Tuesday, March 23, 2010

What's shame got to do with it?

"The man and his wife were both naked and felt no shame."
Genesis 2.25.

What's shame got to do with it?

Do you remember the song recorded by Tina Turner -- "What's Love Got To Do With It"? While I believe love has everything to do with it, there are many who aren't able to enjoy love with sex because shame gets in the way. I once knew someone who gave up having sex with her partner because (as it was explained to me) she had too much love and respect for her. Sounds like shame to me although I didn't figure it out at the time.

Oh, what's shame got to do with it, got to do with it?
What's shame, but a second hand emotion?

We are not born with any semblance of shame. It is a learned emotion -- "second hand." When do we learn about shame? Is it the first time our mother covers our body to hide our nakedness? Is it when the little girl no longer is allowed to play without a shirt on? Or is it not until we begin to notice that our parents don't want to answer our first innocent questions about babies and where they come from?
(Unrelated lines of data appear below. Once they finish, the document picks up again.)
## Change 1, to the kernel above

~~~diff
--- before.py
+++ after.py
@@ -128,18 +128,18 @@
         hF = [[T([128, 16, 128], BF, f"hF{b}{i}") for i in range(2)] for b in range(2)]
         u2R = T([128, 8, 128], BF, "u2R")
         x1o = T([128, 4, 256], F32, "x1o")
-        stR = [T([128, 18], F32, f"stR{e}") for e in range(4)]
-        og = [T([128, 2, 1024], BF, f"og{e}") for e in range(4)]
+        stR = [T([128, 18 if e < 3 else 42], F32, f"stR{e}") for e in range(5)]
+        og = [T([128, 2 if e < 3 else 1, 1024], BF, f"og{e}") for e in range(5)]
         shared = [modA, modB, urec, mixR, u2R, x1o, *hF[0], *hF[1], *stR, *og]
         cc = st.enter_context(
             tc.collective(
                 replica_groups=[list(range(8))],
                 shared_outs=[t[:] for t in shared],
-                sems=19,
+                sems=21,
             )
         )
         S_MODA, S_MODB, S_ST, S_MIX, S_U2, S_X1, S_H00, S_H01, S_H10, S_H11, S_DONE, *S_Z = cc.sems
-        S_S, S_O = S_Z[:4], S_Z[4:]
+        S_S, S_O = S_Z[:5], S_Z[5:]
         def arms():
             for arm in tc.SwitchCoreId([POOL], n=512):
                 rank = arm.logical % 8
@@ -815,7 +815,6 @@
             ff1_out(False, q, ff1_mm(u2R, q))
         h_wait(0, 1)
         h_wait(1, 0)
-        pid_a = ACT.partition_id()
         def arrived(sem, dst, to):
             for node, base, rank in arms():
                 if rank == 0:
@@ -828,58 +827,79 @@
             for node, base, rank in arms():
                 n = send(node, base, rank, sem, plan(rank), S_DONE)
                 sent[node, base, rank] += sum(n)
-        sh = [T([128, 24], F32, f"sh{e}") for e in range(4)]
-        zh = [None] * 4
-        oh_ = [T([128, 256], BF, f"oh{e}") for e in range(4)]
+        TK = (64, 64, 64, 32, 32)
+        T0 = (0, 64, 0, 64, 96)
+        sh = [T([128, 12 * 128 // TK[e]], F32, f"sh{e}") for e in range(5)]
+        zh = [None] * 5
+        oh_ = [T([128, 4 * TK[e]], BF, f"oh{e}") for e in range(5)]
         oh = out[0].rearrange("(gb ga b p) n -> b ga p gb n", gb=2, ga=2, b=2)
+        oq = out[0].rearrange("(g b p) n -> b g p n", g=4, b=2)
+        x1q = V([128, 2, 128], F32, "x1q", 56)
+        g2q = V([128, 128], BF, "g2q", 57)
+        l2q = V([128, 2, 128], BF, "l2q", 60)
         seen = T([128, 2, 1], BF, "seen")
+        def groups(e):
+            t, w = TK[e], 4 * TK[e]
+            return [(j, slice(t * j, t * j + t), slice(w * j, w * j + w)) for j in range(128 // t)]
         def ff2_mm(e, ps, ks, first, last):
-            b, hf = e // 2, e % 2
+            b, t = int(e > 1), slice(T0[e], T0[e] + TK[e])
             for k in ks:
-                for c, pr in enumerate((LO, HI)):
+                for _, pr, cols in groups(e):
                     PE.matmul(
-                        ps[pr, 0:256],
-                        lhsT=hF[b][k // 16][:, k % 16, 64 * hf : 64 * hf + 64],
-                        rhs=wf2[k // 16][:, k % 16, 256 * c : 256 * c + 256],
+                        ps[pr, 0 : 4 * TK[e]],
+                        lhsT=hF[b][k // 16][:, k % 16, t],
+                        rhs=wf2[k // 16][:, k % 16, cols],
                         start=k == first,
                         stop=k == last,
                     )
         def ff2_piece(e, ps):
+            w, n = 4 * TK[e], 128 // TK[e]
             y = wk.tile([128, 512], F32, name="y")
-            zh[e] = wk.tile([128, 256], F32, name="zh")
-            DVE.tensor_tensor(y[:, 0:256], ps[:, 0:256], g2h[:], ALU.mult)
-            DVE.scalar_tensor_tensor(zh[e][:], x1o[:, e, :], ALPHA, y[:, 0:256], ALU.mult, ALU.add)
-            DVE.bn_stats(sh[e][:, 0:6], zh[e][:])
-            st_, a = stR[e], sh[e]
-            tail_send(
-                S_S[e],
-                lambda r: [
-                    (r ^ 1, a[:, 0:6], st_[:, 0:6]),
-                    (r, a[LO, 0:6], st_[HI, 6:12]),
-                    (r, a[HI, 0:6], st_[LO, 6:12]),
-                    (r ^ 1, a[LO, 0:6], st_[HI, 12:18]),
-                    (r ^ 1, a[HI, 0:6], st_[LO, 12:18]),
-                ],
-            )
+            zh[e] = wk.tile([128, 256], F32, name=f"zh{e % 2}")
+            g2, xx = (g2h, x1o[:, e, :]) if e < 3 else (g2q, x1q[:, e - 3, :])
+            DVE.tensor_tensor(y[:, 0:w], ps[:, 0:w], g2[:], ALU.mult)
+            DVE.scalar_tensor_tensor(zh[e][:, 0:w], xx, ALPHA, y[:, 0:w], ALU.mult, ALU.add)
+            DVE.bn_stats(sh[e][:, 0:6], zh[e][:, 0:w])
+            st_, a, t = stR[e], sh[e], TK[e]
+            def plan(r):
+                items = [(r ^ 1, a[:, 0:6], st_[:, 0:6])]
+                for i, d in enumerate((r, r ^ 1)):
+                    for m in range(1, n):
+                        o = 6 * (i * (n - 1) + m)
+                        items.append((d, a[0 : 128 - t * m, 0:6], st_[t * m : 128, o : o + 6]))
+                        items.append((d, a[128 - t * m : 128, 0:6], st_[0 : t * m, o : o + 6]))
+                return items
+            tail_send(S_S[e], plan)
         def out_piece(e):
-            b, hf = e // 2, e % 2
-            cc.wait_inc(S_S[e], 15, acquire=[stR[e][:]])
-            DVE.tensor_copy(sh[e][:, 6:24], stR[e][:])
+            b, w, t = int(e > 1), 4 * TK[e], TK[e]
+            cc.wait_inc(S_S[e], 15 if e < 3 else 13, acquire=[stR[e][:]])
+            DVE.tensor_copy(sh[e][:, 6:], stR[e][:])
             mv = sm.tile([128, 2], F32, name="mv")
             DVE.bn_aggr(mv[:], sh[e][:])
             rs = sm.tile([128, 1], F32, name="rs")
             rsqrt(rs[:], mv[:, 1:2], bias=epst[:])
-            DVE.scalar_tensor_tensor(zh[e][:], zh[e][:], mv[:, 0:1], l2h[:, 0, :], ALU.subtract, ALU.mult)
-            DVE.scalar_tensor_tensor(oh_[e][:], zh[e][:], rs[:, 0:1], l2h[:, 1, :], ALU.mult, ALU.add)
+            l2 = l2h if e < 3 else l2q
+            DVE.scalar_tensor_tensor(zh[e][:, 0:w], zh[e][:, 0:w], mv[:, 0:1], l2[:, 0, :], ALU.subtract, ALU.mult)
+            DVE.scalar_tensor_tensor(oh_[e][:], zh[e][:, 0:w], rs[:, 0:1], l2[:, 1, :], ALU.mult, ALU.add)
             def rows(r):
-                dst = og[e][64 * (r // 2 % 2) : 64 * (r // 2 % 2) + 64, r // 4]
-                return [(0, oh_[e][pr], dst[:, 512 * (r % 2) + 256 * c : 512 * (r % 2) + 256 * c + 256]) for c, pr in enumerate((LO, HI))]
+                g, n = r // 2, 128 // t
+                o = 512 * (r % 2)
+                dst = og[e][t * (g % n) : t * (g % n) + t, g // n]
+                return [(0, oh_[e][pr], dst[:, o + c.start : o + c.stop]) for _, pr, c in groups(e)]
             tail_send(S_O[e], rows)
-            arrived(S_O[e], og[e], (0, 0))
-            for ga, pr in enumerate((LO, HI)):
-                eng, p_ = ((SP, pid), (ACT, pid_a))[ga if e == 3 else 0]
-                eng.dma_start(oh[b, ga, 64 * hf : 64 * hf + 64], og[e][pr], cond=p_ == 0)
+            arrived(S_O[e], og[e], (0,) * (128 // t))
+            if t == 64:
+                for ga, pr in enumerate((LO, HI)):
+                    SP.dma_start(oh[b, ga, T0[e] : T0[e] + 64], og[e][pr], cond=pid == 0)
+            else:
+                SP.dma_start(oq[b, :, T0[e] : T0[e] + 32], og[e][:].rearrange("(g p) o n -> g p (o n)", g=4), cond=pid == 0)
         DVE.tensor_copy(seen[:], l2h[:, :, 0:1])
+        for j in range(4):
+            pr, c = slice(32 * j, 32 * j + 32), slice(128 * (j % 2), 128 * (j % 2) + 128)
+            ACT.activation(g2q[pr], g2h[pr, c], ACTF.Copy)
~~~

Is it learned from some religious authority figure who is so uncomfortable with their own sexual urges that they convince themselves that it must be a bad thing? When does this shame about our body and our sexual self start? And what's it about?

When, oh when did females get to be the problem? I wish the generalizations about the "provocative woman seducing the innocent man" were never again used as an excuse for extra-marital affairs or for rape. We don't even get to experience our first chance flush of desire without learning that a girl with sexual yearnings is a "bad" girl. I venture to say that most women are never given the chance to experience their first sexual encounter without feeling shame. I imagine that there are some men who also feel the same way.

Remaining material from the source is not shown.